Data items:
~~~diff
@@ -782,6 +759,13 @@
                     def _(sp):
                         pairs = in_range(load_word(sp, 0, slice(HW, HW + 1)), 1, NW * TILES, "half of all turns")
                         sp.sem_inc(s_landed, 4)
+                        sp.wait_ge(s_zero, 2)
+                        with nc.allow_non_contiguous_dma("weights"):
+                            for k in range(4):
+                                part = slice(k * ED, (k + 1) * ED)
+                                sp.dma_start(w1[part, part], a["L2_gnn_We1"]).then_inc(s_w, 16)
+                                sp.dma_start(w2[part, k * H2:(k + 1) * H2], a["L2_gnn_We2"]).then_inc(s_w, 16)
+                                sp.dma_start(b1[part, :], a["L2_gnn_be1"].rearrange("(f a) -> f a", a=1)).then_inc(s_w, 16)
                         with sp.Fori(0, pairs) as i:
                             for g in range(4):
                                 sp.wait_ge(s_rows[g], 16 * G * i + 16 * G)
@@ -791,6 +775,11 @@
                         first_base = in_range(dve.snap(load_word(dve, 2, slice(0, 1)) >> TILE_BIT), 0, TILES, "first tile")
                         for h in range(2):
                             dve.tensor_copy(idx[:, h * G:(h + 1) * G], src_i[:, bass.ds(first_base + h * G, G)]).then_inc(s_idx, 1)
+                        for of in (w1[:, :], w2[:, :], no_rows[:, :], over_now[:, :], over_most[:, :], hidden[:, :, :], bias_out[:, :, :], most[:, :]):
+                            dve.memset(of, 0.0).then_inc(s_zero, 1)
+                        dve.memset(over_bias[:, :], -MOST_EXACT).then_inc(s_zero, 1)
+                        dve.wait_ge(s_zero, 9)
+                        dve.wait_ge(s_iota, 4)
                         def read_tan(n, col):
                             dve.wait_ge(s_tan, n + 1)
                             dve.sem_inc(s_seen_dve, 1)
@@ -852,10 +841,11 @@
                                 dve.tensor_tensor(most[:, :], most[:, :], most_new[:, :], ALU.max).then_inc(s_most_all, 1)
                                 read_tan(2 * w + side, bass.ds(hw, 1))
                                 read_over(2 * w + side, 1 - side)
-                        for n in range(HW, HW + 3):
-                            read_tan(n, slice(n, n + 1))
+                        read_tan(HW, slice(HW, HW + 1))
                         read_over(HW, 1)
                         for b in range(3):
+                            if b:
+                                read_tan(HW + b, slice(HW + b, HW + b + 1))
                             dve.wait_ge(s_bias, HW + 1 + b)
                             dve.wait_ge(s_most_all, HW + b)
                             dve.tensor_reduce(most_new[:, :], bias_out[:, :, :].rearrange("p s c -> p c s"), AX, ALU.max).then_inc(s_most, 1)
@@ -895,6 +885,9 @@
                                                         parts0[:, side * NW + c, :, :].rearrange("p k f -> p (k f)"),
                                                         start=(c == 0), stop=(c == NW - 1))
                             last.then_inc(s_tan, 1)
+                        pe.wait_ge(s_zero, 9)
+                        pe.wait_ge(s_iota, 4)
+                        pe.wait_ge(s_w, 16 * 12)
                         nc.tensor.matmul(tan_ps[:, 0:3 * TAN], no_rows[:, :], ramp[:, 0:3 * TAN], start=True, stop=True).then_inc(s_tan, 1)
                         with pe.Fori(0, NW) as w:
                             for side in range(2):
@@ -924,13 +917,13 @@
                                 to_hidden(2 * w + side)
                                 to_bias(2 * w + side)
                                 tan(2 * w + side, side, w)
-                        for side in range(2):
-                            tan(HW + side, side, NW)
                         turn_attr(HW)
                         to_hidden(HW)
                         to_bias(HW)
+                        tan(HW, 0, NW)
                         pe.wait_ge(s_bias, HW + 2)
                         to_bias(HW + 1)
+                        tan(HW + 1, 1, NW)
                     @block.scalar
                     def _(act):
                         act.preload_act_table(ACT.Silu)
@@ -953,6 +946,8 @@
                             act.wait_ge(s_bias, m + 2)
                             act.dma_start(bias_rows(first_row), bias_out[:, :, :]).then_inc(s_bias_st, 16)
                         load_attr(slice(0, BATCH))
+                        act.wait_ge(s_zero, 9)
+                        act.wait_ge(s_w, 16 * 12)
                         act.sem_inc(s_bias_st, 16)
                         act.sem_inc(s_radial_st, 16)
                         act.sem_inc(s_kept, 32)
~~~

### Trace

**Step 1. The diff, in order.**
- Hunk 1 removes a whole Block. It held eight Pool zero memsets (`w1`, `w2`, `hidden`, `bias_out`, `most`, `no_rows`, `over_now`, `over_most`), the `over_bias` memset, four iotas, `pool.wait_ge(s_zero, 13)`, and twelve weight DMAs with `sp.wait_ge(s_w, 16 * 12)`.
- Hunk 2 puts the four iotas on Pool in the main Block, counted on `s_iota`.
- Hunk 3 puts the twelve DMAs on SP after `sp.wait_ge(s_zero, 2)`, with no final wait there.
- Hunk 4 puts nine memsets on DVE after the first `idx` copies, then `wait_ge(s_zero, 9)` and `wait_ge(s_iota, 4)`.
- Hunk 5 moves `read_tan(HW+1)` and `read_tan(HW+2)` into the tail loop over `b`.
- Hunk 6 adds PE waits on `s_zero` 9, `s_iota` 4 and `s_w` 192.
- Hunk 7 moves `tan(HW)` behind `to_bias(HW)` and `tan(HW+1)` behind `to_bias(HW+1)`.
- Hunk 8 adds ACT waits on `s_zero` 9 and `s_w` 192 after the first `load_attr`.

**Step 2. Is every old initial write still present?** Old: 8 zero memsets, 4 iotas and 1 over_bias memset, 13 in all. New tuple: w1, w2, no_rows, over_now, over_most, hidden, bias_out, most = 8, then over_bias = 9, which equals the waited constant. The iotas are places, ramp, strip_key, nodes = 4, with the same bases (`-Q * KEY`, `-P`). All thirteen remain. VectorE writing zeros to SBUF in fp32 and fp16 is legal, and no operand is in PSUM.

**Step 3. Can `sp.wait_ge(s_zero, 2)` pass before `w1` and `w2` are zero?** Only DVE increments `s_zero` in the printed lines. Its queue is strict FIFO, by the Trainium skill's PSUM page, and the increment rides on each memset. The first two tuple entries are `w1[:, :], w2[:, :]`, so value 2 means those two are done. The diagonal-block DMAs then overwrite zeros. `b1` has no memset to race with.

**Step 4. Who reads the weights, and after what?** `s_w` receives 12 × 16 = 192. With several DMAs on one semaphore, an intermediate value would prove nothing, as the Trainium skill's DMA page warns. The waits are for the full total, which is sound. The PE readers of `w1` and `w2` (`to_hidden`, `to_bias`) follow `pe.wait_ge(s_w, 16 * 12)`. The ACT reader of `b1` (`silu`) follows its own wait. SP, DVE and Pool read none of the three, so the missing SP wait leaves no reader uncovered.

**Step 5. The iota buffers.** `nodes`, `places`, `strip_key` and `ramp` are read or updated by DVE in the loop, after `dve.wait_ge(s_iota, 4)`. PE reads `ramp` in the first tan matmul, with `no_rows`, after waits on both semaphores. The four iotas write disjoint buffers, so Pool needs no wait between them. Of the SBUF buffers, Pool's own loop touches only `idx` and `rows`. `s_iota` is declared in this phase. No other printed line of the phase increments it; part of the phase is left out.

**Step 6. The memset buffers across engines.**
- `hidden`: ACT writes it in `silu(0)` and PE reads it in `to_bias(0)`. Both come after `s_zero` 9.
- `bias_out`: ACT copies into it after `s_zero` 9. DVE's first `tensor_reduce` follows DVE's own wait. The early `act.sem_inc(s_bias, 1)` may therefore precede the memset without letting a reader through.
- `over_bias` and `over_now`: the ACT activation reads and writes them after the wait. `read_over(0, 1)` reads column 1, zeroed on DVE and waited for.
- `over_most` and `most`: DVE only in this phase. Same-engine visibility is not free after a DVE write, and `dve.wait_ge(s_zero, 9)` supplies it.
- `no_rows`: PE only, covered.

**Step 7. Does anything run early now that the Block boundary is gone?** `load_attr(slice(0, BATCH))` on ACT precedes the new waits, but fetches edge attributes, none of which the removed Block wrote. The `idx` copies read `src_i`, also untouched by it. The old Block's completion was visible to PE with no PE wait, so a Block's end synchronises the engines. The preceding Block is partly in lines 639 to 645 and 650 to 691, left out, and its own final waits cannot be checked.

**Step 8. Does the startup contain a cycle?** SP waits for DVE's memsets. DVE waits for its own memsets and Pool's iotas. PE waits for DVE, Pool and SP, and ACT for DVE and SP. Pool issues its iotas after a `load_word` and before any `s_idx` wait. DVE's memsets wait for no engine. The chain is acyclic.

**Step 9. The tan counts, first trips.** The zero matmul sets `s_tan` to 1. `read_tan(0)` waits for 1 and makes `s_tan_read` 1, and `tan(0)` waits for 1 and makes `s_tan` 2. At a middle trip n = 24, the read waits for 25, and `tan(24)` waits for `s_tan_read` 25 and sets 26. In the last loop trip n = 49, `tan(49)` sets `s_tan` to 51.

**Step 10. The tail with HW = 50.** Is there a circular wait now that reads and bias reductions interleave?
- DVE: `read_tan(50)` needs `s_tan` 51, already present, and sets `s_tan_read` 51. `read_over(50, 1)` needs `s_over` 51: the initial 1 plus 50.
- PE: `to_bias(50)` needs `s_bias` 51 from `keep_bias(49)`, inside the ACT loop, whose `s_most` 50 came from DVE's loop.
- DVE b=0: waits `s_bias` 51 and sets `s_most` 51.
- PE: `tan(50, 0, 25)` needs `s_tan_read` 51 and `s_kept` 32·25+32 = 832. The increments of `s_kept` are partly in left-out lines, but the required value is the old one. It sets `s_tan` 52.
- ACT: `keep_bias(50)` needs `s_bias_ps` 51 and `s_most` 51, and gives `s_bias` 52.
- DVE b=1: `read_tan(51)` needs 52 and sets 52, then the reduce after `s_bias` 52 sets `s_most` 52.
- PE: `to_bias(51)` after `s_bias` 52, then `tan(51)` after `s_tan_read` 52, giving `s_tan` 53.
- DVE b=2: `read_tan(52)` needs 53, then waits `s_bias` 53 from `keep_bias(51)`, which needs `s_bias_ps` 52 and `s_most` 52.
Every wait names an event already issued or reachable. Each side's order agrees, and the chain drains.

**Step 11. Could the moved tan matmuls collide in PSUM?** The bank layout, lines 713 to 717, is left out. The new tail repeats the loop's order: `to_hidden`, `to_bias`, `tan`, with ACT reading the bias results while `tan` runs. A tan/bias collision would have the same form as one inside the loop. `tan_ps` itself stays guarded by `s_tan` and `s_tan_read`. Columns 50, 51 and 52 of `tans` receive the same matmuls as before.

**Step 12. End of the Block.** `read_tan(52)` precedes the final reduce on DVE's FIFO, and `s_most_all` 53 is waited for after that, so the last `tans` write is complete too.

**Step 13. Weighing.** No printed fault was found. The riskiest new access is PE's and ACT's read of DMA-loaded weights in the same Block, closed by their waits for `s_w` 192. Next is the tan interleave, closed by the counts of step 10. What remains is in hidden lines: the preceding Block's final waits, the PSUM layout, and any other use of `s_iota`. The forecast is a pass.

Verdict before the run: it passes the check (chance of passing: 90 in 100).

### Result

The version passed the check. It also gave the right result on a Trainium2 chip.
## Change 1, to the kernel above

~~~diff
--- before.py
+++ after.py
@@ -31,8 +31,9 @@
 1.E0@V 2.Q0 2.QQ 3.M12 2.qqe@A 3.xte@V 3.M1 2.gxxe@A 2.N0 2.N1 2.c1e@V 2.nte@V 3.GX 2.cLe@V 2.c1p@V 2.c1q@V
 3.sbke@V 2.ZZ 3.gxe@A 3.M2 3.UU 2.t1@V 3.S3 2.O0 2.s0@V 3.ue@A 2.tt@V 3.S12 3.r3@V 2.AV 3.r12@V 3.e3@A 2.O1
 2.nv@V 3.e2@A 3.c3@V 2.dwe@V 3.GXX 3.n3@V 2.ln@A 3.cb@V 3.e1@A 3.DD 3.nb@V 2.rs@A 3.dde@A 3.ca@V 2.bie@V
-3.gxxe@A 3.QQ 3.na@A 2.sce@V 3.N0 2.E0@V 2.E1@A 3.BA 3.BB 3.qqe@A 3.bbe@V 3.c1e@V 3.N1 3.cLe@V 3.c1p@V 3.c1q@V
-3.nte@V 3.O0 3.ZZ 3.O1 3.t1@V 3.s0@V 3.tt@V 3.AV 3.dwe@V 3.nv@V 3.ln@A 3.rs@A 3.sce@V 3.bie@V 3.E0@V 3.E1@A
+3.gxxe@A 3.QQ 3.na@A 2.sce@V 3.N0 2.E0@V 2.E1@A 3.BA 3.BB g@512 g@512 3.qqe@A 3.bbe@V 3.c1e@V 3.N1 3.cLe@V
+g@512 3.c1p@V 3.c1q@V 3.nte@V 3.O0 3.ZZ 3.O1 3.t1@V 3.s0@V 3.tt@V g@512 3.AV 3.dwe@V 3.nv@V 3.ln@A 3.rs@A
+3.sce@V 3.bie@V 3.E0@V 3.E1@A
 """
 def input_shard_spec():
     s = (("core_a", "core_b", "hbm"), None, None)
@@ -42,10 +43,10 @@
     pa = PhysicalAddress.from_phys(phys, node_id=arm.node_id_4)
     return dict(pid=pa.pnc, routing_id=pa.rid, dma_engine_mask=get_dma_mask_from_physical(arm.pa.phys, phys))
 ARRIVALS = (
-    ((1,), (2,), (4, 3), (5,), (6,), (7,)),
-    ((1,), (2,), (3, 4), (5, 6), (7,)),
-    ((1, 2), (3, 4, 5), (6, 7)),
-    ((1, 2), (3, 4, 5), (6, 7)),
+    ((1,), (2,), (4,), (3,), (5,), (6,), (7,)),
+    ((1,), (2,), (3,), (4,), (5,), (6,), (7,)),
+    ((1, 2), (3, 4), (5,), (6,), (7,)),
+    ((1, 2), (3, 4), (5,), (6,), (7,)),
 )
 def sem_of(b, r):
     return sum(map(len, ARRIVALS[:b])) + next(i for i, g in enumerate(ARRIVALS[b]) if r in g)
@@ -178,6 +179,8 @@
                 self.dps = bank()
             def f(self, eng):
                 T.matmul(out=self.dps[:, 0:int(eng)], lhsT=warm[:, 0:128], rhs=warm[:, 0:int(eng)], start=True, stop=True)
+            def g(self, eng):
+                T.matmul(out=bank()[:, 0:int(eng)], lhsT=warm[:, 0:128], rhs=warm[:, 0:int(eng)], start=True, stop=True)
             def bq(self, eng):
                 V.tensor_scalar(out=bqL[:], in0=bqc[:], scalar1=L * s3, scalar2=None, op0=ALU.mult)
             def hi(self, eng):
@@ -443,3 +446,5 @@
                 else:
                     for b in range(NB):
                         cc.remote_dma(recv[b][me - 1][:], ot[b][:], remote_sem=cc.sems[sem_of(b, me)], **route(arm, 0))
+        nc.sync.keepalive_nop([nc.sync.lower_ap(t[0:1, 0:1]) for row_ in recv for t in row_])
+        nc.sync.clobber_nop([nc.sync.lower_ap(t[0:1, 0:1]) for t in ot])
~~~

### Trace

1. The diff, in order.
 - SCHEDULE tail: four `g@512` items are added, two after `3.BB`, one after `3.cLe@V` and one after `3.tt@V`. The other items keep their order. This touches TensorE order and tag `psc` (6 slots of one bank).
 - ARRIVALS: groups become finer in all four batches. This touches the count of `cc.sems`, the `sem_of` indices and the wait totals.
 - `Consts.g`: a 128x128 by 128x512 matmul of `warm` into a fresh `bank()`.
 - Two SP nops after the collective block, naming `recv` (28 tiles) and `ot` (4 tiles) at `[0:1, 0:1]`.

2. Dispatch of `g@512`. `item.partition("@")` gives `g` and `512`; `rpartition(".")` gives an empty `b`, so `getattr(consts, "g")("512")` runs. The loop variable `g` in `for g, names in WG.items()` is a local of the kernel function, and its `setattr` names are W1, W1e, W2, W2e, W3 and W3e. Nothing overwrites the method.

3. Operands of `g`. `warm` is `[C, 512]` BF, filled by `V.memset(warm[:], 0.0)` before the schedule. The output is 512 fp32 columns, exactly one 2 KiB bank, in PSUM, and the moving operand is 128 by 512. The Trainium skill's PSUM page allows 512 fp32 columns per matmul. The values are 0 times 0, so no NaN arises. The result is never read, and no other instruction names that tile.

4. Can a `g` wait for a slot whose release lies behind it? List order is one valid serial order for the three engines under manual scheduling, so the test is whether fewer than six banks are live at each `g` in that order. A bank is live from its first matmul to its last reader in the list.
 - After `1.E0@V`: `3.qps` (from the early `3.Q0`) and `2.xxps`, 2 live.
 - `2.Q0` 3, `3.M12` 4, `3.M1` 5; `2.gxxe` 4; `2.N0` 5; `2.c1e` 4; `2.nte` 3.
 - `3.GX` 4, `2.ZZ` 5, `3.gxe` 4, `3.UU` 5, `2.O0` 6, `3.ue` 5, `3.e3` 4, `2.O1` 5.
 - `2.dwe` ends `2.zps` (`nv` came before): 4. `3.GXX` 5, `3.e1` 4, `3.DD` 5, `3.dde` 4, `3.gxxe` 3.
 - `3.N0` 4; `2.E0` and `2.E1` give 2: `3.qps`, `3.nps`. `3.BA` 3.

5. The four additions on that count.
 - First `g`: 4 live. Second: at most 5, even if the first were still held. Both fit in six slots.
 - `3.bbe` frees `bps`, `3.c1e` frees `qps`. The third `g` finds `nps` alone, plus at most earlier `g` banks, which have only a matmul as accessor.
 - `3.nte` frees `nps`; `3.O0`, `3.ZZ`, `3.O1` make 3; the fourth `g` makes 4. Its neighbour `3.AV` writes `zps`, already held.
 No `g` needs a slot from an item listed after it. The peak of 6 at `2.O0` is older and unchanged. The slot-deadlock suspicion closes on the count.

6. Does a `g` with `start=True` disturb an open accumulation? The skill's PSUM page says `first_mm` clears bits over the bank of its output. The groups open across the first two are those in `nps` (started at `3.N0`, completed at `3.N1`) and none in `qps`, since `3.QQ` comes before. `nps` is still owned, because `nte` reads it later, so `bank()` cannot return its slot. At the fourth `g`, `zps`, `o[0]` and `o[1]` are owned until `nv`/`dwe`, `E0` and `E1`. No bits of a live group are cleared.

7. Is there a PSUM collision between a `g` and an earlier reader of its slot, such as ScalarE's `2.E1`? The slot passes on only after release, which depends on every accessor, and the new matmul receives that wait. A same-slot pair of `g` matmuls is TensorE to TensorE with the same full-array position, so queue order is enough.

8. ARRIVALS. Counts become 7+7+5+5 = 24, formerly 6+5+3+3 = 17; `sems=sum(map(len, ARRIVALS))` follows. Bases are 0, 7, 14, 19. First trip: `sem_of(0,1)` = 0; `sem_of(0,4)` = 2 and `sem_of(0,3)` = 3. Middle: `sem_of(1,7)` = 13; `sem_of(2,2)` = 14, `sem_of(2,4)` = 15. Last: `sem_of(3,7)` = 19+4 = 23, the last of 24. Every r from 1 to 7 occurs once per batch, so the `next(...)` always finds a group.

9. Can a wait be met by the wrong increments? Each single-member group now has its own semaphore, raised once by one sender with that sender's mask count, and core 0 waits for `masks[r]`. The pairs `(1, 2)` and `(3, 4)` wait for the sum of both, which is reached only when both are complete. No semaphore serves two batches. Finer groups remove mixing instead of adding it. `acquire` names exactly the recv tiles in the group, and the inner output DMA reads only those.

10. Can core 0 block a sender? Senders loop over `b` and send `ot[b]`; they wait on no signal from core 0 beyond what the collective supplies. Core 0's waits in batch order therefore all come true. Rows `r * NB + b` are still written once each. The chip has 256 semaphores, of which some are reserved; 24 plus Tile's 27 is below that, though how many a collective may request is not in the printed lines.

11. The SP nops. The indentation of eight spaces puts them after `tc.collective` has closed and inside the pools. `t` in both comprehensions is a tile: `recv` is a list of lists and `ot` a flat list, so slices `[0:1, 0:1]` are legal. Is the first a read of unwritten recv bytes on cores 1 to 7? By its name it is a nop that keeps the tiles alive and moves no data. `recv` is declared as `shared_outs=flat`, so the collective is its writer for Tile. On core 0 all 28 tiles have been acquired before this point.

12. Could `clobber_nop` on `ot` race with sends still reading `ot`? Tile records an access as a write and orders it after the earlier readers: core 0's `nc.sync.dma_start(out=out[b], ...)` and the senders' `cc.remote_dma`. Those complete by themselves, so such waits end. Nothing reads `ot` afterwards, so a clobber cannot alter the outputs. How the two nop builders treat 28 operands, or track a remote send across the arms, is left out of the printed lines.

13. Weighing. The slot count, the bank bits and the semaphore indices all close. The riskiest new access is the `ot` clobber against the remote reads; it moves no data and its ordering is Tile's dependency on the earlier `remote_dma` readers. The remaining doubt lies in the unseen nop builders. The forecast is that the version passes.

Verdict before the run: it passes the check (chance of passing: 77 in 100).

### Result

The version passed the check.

Description of the task –
In your answer, include only the lines above starting at the line that holds "- Hunk 6 adds" and ending at the line that holds "ACT writes it", copied exactly.

Exercise solution –
- Hunk 6 adds PE waits on `s_zero` 9, `s_iota` 4 and `s_w` 192.
- Hunk 7 moves `tan(HW)` behind `to_bias(HW)` and `tan(HW+1)` behind `to_bias(HW+1)`.
- Hunk 8 adds ACT waits on `s_zero` 9 and `s_w` 192 after the first `load_attr`.

**Step 2. Is every old initial write still present?** Old: 8 zero memsets, 4 iotas and 1 over_bias memset, 13 in all. New tuple: w1, w2, no_rows, over_now, over_most, hidden, bias_out, most = 8, then over_bias = 9, which equals the waited constant. The iotas are places, ramp, strip_key, nodes = 4, with the same bases (`-Q * KEY`, `-P`). All thirteen remain. VectorE writing zeros to SBUF in fp32 and fp16 is legal, and no operand is in PSUM.

**Step 3. Can `sp.wait_ge(s_zero, 2)` pass before `w1` and `w2` are zero?** Only DVE increments `s_zero` in the printed lines. Its queue is strict FIFO, by the Trainium skill's PSUM page, and the increment rides on each memset. The first two tuple entries are `w1[:, :], w2[:, :]`, so value 2 means those two are done. The diagonal-block DMAs then overwrite zeros. `b1` has no memset to race with.

**Step 4. Who reads the weights, and after what?** `s_w` receives 12 × 16 = 192. With several DMAs on one semaphore, an intermediate value would prove nothing, as the Trainium skill's DMA page warns. The waits are for the full total, which is sound. The PE readers of `w1` and `w2` (`to_hidden`, `to_bias`) follow `pe.wait_ge(s_w, 16 * 12)`. The ACT reader of `b1` (`silu`) follows its own wait. SP, DVE and Pool read none of the three, so the missing SP wait leaves no reader uncovered.

**Step 5. The iota buffers.** `nodes`, `places`, `strip_key` and `ramp` are read or updated by DVE in the loop, after `dve.wait_ge(s_iota, 4)`. PE reads `ramp` in the first tan matmul, with `no_rows`, after waits on both semaphores. The four iotas write disjoint buffers, so Pool needs no wait between them. Of the SBUF buffers, Pool's own loop touches only `idx` and `rows`. `s_iota` is declared in this phase. No other printed line of the phase increments it; part of the phase is left out.

**Step 6. The memset buffers across engines.**
- `hidden`: ACT writes it in `silu(0)` and PE reads it in `to_bias(0)`. Both come after `s_zero` 9.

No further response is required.